#### WHAT IS BEING ASKED
The word "btke" occurs in some lines of the data. Return each such line.

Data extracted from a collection
——————————

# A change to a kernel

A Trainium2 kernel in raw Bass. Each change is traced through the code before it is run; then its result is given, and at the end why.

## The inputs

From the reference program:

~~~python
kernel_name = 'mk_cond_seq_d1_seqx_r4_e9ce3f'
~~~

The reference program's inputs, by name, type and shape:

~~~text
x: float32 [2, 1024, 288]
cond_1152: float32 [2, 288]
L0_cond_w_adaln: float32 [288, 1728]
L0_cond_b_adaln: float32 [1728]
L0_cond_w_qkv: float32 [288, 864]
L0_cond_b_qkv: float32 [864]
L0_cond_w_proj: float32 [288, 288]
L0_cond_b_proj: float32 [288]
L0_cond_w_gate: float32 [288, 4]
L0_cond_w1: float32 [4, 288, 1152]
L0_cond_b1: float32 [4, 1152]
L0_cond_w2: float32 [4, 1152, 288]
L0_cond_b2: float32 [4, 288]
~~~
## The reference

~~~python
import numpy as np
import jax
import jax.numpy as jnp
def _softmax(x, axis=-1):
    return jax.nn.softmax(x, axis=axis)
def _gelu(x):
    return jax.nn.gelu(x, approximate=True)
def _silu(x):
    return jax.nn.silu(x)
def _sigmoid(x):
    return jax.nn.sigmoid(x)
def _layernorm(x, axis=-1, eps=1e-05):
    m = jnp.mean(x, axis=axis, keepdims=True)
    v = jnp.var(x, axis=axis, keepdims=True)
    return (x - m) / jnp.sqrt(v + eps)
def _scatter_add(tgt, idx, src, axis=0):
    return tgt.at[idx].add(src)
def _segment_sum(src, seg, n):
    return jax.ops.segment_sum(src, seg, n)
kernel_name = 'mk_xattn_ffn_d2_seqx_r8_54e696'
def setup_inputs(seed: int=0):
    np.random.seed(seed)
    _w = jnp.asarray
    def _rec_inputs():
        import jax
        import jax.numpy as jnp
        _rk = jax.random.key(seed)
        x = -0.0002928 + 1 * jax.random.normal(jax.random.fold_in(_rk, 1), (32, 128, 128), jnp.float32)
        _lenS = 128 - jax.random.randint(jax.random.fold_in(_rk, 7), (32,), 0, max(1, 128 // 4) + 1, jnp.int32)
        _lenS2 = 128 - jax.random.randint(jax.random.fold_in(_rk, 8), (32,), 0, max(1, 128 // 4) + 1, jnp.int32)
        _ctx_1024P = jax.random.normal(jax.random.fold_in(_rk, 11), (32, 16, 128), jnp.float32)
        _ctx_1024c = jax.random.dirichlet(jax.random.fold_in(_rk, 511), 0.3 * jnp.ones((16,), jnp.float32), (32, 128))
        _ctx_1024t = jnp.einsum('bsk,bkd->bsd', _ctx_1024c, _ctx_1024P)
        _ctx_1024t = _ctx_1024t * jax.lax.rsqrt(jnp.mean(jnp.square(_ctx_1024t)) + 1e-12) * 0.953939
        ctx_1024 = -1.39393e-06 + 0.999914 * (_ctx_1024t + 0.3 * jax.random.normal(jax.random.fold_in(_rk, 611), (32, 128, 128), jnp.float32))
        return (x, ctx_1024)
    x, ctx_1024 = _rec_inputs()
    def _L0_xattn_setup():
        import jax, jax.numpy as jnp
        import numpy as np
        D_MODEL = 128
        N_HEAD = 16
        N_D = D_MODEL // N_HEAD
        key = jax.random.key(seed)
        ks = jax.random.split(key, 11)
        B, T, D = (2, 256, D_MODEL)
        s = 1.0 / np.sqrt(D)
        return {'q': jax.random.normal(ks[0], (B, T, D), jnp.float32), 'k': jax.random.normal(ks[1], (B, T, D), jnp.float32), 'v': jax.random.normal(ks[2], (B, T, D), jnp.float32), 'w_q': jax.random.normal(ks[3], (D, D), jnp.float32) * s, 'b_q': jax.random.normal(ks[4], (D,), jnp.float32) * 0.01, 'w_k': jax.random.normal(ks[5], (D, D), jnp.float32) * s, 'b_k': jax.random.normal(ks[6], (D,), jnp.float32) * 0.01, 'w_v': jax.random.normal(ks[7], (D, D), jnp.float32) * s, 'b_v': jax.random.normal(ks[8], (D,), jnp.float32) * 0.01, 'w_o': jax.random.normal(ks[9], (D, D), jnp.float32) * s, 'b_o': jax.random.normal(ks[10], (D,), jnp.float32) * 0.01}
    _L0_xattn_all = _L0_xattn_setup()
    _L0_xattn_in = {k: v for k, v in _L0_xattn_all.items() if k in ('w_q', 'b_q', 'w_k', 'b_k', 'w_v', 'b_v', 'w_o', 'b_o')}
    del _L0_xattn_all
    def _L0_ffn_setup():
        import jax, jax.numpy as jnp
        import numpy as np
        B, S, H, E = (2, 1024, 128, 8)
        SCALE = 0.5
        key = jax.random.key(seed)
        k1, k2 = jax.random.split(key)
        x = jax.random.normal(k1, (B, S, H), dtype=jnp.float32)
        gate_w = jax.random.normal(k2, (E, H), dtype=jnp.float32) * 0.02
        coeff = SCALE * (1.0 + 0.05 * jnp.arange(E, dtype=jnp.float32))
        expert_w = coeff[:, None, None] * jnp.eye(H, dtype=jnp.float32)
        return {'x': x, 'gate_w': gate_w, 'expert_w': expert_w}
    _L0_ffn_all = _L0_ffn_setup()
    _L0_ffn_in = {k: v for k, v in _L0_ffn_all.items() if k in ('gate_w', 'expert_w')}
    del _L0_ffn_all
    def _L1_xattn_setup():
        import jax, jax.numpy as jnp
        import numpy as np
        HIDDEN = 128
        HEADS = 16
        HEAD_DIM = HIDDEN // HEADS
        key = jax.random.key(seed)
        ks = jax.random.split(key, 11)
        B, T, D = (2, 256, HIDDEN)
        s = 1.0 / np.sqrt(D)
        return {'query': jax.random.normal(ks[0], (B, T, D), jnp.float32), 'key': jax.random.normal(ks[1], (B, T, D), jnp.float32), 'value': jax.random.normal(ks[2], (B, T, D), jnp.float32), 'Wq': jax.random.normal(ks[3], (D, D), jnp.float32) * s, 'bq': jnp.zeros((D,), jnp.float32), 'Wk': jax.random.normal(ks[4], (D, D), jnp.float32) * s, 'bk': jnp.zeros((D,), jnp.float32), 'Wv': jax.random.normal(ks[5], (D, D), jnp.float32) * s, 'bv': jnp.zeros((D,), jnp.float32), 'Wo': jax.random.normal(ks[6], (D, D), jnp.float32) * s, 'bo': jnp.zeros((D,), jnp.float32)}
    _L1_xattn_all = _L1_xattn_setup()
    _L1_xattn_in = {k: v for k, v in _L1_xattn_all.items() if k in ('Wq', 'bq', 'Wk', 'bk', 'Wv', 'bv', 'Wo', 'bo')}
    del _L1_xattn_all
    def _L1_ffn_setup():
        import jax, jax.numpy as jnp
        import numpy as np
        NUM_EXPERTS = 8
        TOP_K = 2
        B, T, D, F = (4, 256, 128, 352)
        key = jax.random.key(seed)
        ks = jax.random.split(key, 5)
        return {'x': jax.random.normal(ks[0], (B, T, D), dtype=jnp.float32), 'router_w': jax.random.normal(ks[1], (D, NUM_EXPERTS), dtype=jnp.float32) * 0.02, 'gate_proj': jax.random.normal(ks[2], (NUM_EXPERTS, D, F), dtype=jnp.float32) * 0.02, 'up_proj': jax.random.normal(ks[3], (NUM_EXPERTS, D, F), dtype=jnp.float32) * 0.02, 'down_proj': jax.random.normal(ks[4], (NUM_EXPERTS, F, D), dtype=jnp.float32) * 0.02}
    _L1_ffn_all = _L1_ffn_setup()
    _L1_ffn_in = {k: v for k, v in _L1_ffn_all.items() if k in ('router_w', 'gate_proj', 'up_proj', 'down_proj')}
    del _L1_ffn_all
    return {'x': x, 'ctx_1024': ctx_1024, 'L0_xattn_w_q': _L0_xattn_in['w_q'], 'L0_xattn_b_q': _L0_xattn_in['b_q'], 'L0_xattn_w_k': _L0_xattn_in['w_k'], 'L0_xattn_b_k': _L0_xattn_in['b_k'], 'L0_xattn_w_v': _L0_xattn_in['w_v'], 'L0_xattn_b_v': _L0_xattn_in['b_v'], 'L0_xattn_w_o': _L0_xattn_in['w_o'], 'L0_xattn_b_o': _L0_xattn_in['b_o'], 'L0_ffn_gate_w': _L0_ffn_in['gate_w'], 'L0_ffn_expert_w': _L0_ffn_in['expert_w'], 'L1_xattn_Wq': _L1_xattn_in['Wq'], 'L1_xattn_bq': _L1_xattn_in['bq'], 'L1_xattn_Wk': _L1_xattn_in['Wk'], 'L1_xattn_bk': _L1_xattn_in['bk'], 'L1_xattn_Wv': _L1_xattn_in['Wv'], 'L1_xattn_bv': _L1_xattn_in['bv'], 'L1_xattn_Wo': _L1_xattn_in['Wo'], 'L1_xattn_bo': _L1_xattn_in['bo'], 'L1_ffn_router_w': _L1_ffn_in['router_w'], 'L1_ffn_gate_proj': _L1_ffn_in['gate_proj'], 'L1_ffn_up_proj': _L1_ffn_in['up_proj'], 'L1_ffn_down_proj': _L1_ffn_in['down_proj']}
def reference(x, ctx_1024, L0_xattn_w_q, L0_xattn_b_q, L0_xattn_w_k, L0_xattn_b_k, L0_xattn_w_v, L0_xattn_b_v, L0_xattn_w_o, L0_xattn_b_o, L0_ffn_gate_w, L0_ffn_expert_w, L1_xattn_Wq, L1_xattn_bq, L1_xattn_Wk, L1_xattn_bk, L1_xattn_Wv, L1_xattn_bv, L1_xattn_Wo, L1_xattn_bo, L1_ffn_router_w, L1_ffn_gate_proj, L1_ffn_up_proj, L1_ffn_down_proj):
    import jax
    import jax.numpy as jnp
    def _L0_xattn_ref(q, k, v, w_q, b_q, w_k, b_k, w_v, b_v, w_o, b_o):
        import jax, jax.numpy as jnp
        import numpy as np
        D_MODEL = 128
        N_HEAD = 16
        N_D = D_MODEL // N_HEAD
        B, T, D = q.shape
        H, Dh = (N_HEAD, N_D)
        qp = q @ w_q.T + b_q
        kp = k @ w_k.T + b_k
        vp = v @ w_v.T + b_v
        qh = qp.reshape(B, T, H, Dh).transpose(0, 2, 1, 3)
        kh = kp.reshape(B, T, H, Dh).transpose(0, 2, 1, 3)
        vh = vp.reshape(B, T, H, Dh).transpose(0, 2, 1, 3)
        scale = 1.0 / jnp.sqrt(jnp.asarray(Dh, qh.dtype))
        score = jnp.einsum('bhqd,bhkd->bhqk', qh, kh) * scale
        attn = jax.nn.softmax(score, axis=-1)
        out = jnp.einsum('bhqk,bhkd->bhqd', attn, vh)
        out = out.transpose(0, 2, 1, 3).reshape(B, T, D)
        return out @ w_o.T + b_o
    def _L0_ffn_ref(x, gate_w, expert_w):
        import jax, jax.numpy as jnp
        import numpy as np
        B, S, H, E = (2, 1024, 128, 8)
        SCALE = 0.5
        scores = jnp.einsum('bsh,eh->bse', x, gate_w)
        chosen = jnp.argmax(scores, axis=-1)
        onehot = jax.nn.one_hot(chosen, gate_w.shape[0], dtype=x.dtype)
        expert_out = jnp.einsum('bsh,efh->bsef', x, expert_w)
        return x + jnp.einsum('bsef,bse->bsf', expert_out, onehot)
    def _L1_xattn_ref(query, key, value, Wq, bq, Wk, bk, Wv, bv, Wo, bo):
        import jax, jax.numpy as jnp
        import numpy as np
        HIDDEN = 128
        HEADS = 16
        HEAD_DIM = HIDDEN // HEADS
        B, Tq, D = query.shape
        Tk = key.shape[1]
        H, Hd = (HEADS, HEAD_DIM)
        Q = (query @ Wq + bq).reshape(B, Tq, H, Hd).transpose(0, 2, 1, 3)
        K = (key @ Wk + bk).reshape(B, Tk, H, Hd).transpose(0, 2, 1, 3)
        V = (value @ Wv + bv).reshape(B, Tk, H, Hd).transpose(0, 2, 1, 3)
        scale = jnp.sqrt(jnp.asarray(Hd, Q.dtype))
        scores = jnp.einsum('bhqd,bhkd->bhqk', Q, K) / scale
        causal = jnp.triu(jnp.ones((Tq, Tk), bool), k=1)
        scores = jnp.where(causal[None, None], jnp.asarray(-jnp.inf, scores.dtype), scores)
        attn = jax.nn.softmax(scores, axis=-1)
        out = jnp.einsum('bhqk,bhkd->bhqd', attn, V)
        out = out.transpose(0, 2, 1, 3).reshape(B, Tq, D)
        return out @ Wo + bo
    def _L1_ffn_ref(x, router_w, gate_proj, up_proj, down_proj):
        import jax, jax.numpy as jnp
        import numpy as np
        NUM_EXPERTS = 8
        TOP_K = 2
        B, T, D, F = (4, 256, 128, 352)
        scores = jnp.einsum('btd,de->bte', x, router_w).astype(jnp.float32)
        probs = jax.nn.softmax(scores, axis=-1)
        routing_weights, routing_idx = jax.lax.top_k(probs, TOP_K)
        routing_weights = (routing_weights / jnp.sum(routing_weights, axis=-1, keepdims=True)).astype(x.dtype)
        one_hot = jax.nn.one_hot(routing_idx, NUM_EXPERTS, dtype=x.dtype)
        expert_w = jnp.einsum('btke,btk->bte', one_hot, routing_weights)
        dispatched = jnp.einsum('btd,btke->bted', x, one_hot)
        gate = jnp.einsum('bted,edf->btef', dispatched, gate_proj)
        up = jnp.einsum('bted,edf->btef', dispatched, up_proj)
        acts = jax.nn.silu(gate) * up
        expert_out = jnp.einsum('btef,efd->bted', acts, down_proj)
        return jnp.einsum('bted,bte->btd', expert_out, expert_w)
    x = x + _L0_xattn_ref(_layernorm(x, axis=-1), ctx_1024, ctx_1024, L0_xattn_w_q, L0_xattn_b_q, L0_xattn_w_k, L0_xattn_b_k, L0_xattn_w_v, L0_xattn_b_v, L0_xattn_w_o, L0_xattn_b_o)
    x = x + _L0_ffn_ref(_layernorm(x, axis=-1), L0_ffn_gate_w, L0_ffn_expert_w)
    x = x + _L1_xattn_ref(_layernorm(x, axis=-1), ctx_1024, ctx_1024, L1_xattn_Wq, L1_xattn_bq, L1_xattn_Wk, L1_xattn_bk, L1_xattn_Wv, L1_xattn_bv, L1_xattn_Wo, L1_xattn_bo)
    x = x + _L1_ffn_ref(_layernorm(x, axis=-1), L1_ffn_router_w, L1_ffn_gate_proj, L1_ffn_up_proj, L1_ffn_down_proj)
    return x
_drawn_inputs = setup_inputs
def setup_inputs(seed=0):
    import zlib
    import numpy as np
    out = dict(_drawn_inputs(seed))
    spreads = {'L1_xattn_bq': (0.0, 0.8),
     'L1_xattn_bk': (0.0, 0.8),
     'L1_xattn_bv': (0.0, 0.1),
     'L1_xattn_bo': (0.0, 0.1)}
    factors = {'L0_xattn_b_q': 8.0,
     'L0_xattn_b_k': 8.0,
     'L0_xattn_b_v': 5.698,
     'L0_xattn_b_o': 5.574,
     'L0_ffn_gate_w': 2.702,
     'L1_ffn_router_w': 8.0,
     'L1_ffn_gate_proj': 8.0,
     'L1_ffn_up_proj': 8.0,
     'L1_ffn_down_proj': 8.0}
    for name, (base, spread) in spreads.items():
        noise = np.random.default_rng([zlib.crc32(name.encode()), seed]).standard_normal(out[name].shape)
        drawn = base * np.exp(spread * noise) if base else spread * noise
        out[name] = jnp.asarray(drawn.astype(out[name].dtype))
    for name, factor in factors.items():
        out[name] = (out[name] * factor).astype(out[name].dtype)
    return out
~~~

——————————

#### ANSWER BOX
        expert_w = jnp.einsum('btke,btk->bte', one_hot, routing_weights)
        dispatched = jnp.einsum('btd,btke->bted', x, one_hot)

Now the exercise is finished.